Nous, organisations soussignées, vous écrivons pour exprimer notre profonde préoccupation face aux objectifs et hypothèses qui semblent sous-tendre le 2e Sommet de Dakar sur l’agriculture et l’agroalimentaire (Dakar II), qui se tiendra du 25 au 27 janvier 2023 au Sénégal.
L’objectif affiché du Sommet, organisé par la Banque africaine de développement (BAD) en collaboration avec le gouvernement du Sénégal, est d’augmenter la productivité agricole et de soutenir les infrastructures et les systèmes agricoles « intelligents face au climat » en utilisant des investissements du secteur privé afin « d’aider à faire de l’Afrique un grenier à blé pour le monde ». Les organisateurs du Sommet affirment que cela nécessitera entre 28,5 et 36,6 milliards de dollars par an.
Cependant, le problème structurel sous-jacent de l’insécurité alimentaire en Afrique n’est pas simplement un manque de terres cultivables en Afrique, ou une pénurie globale de nourriture, comme le suppose la BAD.
Au cours des dix dernières années, d’énormes étendues de terres à travers le continent africain ont été accaparées par des intérêts agro-industriels. Ainsi, des forêts ont été incendiées au Libéria et à Sao Tomé au profit de plantations de palmiers à huile , tandis que les déchets des plantations de canne à sucre détruisent l’environnement au Nigeria. Le Land Matrix estime que 50 % des transactions d’investissement foncier en Afrique ont eu lieu sur des terres utilisées par de petits agriculteurs, principalement en Éthiopie, au Sénégal, au Ghana, au Mozambique, en Sierra Leone, en Tanzanie et en Ouganda.

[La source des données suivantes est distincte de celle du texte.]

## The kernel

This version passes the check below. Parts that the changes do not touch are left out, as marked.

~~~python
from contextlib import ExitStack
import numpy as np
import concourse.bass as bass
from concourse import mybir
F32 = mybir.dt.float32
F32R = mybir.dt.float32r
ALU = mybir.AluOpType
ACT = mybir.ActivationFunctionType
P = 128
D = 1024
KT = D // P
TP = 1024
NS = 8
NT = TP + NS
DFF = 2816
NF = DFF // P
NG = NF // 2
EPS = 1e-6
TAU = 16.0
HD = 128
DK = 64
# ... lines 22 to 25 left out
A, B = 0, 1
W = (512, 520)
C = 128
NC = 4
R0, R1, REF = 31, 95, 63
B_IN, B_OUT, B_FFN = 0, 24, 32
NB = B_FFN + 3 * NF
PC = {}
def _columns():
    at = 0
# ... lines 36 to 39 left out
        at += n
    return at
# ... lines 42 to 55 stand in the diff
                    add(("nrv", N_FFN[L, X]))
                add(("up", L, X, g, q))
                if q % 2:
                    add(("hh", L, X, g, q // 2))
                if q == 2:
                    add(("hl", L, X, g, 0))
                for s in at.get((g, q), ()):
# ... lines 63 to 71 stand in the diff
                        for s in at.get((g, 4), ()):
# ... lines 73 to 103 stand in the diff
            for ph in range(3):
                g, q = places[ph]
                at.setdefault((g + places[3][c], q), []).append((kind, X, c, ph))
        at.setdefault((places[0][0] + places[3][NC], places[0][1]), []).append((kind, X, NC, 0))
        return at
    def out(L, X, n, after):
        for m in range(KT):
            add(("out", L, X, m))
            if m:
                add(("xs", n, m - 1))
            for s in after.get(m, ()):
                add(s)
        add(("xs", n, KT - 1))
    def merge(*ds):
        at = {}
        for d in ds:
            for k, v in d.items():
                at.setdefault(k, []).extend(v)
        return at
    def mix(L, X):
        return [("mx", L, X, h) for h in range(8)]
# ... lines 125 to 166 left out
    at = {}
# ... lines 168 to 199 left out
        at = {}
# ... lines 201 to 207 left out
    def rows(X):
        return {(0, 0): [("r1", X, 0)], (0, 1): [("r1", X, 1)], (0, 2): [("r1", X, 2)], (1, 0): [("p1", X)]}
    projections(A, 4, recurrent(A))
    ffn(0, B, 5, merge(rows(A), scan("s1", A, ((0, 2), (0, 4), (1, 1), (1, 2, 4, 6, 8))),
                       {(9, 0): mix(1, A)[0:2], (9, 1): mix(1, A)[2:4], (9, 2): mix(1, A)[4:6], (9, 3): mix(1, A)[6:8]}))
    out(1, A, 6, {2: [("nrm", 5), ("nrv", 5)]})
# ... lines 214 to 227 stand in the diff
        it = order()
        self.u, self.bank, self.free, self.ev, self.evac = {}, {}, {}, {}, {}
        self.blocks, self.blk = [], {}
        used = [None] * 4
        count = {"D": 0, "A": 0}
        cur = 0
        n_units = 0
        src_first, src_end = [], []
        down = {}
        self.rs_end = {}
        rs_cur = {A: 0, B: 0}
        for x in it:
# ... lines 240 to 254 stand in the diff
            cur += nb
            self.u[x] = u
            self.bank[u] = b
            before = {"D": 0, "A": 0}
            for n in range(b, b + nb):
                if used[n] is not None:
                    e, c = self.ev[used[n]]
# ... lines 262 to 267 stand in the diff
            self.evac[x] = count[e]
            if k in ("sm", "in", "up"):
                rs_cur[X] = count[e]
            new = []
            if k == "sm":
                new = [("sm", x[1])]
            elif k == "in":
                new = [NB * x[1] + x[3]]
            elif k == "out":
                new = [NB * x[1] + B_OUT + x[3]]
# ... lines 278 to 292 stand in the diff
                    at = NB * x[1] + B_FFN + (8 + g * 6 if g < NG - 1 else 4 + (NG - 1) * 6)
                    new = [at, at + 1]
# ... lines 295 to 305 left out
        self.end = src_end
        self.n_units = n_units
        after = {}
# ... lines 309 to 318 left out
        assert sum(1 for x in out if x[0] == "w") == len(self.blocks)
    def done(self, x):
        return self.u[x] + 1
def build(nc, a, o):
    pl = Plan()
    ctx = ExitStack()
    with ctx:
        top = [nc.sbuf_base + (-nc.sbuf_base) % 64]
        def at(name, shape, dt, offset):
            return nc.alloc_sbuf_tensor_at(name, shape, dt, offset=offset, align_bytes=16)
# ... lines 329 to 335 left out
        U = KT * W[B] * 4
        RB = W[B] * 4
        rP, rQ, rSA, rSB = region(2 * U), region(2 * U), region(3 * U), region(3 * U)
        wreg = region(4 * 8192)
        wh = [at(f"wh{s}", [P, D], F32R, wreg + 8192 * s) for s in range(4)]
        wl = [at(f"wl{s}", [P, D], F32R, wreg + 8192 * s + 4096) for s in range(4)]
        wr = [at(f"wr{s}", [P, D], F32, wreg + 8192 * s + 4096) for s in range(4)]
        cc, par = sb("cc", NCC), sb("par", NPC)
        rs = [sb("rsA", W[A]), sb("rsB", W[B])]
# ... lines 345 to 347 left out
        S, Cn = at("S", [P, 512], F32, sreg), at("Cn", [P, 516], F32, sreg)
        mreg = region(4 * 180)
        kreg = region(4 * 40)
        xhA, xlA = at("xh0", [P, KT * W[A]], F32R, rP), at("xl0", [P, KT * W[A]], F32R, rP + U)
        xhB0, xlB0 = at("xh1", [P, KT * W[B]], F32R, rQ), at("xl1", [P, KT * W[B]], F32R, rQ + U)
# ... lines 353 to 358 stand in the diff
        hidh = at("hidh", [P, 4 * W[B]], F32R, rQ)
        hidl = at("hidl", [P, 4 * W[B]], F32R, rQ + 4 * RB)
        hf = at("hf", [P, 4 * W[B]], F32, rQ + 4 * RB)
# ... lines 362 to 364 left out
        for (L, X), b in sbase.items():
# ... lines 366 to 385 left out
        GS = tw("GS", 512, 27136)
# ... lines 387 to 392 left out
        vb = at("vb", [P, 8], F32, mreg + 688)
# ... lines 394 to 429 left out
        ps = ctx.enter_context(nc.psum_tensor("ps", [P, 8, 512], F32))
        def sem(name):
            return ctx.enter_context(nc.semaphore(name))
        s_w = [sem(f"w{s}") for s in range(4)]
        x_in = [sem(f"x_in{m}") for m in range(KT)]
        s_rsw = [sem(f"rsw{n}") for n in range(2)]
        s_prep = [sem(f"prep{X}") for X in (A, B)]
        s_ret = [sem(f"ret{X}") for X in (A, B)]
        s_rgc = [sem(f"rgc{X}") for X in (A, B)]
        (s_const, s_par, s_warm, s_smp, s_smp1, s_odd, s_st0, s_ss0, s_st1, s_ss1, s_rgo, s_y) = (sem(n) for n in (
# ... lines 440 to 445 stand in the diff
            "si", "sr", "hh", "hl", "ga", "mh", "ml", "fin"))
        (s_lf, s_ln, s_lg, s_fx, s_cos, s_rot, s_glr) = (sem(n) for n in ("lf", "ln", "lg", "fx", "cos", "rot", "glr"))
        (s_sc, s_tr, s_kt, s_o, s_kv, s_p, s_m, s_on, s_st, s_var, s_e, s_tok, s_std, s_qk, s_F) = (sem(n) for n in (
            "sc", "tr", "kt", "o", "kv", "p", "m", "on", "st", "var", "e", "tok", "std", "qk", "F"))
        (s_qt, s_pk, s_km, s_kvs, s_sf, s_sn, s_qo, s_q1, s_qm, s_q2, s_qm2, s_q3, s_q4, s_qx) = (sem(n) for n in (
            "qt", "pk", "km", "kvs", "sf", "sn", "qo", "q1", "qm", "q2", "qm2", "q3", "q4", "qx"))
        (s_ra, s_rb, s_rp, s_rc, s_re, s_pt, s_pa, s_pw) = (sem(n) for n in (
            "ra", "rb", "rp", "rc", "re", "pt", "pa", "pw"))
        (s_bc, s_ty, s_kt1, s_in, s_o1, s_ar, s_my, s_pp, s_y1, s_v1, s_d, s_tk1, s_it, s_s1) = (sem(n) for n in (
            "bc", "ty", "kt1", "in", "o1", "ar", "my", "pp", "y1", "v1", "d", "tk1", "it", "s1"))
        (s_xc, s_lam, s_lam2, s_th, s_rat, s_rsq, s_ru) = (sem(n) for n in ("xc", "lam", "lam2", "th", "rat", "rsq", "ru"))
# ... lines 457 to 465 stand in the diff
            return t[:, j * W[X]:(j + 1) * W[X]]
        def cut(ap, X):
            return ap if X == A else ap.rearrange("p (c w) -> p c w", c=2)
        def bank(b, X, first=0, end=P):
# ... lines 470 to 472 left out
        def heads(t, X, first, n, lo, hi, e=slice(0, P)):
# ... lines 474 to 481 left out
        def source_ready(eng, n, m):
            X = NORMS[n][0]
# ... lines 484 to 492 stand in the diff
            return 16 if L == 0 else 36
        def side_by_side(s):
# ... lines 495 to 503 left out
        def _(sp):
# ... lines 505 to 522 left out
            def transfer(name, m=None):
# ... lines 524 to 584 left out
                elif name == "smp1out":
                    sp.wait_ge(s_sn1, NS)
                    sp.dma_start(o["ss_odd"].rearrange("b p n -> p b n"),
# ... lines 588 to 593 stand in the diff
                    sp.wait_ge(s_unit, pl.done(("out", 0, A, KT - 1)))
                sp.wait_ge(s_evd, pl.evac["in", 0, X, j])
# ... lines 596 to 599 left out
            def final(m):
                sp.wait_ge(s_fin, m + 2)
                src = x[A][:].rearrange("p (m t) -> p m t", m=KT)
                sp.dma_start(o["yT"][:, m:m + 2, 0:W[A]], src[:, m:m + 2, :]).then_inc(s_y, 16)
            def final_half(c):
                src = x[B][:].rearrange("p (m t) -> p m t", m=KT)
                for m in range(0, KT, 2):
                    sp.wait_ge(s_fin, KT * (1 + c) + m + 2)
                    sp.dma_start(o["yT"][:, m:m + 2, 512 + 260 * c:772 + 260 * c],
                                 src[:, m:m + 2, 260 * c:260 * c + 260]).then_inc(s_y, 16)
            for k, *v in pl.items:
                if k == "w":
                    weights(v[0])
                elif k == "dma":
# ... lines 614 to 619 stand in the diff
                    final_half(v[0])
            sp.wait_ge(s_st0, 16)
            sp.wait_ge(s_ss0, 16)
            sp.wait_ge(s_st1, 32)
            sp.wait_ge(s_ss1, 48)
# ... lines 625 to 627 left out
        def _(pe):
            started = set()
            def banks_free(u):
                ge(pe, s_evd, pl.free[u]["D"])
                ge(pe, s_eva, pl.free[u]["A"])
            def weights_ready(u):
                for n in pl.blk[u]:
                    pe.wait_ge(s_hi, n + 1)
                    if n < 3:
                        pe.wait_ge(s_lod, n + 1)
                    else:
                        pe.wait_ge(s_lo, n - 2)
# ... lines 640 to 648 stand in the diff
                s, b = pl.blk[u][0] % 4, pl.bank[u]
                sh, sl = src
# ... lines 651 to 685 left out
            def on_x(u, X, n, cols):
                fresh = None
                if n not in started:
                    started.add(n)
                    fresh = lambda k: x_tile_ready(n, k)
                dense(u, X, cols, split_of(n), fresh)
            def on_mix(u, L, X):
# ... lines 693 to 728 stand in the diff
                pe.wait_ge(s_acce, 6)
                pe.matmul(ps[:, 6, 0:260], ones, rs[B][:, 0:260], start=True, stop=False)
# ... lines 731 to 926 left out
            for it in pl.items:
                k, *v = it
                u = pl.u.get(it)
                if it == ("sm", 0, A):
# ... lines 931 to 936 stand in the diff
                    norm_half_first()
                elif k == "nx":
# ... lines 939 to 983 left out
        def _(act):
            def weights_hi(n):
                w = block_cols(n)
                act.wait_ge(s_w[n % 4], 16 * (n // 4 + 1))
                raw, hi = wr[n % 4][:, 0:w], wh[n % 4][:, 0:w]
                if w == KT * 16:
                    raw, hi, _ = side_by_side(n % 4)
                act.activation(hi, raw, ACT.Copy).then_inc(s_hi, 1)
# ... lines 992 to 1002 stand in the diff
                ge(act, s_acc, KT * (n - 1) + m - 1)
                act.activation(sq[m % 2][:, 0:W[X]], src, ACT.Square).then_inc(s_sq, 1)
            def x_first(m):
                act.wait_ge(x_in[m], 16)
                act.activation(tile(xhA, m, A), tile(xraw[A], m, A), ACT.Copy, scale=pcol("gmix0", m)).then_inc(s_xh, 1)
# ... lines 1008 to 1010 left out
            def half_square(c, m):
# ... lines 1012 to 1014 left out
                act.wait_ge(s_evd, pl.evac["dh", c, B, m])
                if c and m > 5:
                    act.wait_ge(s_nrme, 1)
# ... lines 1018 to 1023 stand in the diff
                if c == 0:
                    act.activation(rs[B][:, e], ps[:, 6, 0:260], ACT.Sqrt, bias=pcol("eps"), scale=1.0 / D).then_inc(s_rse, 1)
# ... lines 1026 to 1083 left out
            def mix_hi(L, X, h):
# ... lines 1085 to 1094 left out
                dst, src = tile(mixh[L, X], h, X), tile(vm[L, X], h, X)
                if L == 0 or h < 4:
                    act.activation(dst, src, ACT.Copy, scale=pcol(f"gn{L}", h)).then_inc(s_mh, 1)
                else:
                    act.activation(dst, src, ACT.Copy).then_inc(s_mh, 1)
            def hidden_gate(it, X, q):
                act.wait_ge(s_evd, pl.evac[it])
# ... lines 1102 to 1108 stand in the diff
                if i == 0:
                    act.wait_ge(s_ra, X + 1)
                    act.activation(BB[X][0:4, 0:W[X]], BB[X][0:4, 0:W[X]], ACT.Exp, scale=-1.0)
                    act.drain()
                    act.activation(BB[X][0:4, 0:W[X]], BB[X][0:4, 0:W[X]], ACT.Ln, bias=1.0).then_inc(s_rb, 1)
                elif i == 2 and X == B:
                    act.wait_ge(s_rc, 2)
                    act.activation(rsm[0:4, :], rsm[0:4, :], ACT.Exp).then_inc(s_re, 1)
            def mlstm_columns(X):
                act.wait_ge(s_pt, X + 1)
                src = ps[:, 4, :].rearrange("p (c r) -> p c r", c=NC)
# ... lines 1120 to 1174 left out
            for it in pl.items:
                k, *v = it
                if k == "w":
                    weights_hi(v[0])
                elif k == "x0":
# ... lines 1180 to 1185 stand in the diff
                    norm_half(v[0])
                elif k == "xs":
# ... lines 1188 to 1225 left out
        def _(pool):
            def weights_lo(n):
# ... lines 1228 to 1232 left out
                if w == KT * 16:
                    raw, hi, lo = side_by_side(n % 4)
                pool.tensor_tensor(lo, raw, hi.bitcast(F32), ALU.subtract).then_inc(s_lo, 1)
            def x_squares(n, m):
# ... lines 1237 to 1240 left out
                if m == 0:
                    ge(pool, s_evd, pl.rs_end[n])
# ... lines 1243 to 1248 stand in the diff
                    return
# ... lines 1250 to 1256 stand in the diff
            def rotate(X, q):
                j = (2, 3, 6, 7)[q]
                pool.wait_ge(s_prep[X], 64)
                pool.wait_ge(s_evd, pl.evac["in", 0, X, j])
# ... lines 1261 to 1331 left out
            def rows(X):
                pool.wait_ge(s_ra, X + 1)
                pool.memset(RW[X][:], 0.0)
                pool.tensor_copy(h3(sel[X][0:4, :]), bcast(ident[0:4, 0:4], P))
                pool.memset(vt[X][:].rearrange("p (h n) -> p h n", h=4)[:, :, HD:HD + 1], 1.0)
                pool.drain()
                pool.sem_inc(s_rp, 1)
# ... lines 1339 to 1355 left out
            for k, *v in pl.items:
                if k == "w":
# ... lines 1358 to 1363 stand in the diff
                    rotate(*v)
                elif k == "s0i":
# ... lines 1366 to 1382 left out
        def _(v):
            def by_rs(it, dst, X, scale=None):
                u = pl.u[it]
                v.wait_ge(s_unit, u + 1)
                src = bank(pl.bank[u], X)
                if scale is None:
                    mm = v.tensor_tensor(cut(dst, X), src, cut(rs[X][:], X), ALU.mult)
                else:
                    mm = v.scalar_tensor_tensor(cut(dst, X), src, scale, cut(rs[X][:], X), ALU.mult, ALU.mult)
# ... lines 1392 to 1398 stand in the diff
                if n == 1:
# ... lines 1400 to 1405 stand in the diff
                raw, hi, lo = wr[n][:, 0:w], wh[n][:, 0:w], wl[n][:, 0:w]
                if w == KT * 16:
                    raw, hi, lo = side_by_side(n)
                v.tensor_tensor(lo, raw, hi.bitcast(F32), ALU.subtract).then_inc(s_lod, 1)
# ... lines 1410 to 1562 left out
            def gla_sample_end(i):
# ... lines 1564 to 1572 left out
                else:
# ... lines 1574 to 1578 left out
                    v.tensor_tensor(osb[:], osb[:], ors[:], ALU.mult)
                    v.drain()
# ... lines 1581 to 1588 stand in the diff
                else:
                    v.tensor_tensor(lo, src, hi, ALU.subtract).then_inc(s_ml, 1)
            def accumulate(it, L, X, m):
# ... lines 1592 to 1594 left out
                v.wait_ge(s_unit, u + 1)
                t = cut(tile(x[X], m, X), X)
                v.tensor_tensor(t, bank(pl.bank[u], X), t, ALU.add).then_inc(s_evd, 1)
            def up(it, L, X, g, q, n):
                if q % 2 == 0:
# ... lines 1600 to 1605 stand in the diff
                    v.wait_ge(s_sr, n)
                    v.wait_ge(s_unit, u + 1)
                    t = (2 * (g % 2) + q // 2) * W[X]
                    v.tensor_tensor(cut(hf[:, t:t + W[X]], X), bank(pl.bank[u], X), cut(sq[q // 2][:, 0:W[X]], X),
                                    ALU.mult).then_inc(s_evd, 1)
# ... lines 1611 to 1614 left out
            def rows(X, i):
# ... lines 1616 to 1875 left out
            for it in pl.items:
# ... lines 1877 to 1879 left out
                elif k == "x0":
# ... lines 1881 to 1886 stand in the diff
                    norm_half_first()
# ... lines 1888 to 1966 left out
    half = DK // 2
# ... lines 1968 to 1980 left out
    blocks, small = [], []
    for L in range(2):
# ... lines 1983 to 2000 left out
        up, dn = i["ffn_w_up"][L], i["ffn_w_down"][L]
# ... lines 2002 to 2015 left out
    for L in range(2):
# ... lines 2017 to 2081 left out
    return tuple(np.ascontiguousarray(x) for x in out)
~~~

L’affirmation du Sommet selon laquelle une « agriculture intelligente face au climat » (AIC) est nécessaire pour lutter contre l’insécurité alimentaire n’est pas non plus étayée par des preuves. Comme l’explique GRAIN, l’AIC comprend toutes les pratiques qui prétendent réduire les gaz à effet de serre, mais évite de s’attaquer aux causes profondes de la crise climatique, y compris le système alimentaire industriel : par exemple, l’AIC peut inclure la pulvérisation d’herbicides toxiques dans un champ afin d’éviter de labourer le sol et de libérer du carbone dans l’atmosphère. Cela peut également inclure des pratiques néfastes telles que la transformation des terres en plantations de soja qui peuvent être étiquetées comme « intelligentes face au climat » puisque le soja ne nécessite pas d’engrais azotés. GRAIN a expliqué comment l’AIC a été conçue par des entreprises agroalimentaires pour contrer le soutien croissant à l’agroécologie dans les forums internationaux sur l’agriculture et le changement climatique, le terme étant propulsé dans le courant dominant par les entreprises d’engrais, à travers une campagne de lobbying et une alliance mondiale d’entreprises, de gouvernements et d’agences multilatérales comme la Banque mondiale et la FAO. Aujourd’hui, l’AIC peut inclure une gamme de pratiques destructrices telles que la monoculture à grande échelle, l’élevage industriel ou les OGM.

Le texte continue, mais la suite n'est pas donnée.